The net long position of investment funds more than doubled since early June to reach an all time high of over 250 TWh in the last two weeks.
This essentially means that money managers are betting on higher gas prices along the forward curve. This is driven by a number of considerations, including:
(1) the non-renewal of the Ukrainian transit contract would lead to tighter fundamentals and would make more difficult storage refill in summer 2025;
(2) delay of LNG projects: some of the projects announced for 2024/25 are running behind their schedules, including Tortue FLNG and Golden Pass;
(3) Middle East tensions are fuelling uncertainty and volatility across all commodities, including natural gas and LNG.
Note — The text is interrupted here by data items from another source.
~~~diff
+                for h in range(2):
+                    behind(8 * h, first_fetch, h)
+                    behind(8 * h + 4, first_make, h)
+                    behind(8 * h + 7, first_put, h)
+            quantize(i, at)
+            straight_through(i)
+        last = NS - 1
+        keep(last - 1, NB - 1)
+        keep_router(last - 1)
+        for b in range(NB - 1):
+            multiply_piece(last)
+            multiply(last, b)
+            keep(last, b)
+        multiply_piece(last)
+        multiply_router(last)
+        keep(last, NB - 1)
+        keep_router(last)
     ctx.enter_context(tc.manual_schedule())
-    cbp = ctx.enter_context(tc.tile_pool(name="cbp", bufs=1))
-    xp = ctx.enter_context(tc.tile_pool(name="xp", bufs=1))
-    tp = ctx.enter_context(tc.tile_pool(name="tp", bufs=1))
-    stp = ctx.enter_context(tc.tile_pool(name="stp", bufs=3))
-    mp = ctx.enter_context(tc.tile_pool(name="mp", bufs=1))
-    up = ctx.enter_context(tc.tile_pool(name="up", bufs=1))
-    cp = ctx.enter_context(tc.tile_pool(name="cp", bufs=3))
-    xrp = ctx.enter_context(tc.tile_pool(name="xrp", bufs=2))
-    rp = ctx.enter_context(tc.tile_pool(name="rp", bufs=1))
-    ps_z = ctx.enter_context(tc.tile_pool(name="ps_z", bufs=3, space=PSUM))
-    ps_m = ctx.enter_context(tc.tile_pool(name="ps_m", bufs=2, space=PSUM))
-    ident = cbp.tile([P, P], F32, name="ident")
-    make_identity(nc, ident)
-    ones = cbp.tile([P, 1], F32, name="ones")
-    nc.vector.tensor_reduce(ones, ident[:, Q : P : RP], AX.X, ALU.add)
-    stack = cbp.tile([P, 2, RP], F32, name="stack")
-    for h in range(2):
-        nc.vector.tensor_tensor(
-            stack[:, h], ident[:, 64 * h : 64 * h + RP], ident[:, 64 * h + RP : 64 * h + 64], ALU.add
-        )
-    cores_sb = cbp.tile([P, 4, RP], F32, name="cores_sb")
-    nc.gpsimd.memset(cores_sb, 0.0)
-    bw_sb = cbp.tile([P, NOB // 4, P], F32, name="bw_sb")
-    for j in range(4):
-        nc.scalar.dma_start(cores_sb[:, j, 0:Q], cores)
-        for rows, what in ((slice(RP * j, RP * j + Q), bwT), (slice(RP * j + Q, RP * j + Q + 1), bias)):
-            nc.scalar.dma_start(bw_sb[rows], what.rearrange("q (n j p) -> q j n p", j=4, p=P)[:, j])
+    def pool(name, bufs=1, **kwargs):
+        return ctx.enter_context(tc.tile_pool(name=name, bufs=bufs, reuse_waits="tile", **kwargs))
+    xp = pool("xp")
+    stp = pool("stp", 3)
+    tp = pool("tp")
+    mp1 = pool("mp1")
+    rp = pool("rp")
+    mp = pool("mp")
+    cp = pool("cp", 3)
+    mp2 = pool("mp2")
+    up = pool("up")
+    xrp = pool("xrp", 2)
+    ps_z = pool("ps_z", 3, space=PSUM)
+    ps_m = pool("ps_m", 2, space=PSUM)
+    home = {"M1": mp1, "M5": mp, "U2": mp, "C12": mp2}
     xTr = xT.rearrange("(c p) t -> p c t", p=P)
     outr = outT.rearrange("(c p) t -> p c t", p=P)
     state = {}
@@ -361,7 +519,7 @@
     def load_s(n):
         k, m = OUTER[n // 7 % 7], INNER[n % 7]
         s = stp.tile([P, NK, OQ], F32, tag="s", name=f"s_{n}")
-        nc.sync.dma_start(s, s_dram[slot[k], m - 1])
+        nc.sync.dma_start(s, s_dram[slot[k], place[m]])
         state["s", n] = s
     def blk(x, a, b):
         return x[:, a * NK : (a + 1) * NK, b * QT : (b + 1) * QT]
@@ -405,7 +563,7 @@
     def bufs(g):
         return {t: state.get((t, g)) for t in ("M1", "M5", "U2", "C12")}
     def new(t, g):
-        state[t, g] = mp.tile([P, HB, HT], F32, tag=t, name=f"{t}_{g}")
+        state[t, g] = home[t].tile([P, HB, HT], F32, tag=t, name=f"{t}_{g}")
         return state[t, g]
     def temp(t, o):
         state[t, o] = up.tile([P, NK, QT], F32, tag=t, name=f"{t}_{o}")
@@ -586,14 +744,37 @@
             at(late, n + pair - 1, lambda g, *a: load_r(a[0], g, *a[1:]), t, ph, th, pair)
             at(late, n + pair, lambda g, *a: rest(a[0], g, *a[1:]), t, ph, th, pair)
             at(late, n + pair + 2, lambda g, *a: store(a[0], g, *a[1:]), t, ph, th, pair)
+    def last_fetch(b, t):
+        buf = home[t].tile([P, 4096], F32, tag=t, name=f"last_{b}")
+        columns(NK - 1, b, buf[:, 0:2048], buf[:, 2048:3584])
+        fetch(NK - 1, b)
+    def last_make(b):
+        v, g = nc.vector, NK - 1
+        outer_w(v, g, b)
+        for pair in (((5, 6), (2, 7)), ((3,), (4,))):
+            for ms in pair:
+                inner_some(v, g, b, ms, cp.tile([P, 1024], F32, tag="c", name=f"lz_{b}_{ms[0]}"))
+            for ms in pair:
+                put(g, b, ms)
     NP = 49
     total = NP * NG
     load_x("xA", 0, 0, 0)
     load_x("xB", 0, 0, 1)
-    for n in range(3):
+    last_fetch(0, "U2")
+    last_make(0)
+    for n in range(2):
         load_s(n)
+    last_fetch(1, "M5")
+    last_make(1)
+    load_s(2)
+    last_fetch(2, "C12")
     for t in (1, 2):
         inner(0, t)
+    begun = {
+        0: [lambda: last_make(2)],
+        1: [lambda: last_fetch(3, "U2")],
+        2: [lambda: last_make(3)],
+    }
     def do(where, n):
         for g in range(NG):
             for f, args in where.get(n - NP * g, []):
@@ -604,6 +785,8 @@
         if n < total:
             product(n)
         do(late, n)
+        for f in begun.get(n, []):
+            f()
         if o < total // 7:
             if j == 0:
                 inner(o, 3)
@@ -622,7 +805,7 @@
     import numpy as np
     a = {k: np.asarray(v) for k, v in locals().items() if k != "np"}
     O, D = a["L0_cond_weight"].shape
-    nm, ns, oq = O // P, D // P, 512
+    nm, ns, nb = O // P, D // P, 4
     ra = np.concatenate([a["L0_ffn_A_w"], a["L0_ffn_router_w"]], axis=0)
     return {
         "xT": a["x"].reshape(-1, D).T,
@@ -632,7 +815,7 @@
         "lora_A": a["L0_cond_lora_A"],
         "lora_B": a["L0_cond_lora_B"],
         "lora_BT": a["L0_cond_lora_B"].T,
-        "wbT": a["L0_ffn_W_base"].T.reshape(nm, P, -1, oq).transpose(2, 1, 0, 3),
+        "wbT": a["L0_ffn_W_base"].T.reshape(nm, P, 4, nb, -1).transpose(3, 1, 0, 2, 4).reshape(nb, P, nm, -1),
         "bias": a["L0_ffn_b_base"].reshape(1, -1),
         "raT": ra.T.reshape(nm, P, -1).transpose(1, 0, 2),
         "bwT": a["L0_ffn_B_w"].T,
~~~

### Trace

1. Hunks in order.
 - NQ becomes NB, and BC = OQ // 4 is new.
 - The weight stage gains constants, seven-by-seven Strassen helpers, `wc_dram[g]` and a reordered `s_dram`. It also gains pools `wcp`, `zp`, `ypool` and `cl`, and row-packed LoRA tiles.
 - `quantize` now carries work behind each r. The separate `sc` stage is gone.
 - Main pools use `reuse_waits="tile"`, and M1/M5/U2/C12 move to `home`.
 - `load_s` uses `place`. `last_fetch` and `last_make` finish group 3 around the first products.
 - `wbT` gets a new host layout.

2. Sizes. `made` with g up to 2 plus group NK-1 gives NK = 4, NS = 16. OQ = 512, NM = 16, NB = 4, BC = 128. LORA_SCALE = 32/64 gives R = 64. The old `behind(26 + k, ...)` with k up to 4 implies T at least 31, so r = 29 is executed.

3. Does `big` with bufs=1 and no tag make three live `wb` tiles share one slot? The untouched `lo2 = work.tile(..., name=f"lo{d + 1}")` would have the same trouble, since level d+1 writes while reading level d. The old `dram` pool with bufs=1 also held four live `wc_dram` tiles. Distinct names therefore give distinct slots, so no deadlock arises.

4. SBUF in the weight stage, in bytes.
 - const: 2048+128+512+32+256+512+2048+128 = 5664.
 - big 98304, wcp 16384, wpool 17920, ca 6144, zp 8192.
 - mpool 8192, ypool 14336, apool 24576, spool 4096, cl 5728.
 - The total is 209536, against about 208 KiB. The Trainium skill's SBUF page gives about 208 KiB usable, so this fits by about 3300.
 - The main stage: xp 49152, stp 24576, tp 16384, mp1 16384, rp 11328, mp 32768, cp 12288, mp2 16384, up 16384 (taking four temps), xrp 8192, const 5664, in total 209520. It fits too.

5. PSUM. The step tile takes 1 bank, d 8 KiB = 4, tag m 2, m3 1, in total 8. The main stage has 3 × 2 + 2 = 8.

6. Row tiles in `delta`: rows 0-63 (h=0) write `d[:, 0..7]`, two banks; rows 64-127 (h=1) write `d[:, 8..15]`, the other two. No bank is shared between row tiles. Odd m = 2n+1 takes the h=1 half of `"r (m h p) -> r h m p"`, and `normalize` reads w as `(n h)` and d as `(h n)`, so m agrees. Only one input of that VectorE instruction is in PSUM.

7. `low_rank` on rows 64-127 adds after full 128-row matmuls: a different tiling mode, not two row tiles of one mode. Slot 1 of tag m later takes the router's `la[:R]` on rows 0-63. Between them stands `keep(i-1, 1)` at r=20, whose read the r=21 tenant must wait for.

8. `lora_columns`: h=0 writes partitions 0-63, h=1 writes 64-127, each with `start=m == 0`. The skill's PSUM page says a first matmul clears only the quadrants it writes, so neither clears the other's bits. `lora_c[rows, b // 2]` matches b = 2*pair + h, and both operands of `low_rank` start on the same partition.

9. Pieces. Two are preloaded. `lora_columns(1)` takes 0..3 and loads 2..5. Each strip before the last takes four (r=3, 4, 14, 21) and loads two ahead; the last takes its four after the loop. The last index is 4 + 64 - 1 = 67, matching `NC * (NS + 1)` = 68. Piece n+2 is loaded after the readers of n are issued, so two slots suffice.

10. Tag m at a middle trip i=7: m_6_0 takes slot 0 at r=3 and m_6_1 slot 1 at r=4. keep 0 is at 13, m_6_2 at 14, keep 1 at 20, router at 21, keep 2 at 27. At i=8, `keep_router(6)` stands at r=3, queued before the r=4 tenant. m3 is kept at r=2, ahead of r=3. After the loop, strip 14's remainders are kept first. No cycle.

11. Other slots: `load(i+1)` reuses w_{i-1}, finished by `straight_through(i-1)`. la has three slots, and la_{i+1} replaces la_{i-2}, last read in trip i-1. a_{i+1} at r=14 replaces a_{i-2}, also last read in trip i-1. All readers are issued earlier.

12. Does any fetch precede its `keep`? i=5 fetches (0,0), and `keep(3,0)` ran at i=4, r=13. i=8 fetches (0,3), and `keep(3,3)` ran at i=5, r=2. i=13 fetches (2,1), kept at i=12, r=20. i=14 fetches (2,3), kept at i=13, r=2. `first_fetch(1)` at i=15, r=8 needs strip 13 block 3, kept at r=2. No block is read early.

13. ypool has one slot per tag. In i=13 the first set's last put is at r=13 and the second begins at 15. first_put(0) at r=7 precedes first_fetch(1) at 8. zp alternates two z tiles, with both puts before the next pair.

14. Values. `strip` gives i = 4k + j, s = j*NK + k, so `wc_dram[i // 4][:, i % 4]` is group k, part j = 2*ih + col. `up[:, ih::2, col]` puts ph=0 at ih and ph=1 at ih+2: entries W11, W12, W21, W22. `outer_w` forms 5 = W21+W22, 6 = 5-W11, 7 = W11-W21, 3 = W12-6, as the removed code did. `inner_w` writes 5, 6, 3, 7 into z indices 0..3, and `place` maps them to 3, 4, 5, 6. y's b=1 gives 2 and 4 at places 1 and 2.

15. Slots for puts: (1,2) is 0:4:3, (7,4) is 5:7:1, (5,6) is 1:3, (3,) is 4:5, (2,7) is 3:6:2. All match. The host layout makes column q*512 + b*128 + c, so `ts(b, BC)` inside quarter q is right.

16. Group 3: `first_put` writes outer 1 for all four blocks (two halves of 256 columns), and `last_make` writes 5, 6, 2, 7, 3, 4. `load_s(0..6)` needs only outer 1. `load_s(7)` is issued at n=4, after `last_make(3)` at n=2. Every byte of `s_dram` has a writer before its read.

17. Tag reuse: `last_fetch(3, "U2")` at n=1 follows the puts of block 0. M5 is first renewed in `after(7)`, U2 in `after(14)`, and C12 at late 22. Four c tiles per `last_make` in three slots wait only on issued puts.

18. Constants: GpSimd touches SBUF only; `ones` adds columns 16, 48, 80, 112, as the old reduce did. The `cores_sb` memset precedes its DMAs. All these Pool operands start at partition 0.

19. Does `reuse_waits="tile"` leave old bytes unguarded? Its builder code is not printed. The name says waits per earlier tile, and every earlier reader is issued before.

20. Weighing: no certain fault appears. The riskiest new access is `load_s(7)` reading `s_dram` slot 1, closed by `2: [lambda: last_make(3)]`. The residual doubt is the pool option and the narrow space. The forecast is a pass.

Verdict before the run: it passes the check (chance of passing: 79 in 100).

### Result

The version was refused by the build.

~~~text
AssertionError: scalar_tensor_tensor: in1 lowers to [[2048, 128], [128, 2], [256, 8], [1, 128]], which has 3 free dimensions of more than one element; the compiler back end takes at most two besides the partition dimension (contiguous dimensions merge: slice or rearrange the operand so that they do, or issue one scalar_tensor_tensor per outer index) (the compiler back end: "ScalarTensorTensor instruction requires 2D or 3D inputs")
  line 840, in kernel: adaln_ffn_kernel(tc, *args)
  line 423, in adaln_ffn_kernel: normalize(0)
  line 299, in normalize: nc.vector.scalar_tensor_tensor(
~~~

In contrast, commercial undertakings are taking very much the opposite view, with their net short positions indicating that they are betting on softening of gas prices. this is supported by: (1) very high storage levels and (2) weak demand in Europe.
And before some of us start to cry a river on how investment funds led to the recent increase in gas prices, two considerations: (1) trading on TTF is still very much dominated by physical players: accounting for almost 65% of positions; (2) investment funds are just offering a counter-position to traders who are taking a different position on the market.
What is your view? What is next for the European market ahead of the winter season? And how will the role of non-physical players evolve in the coming years? More speculation ahead?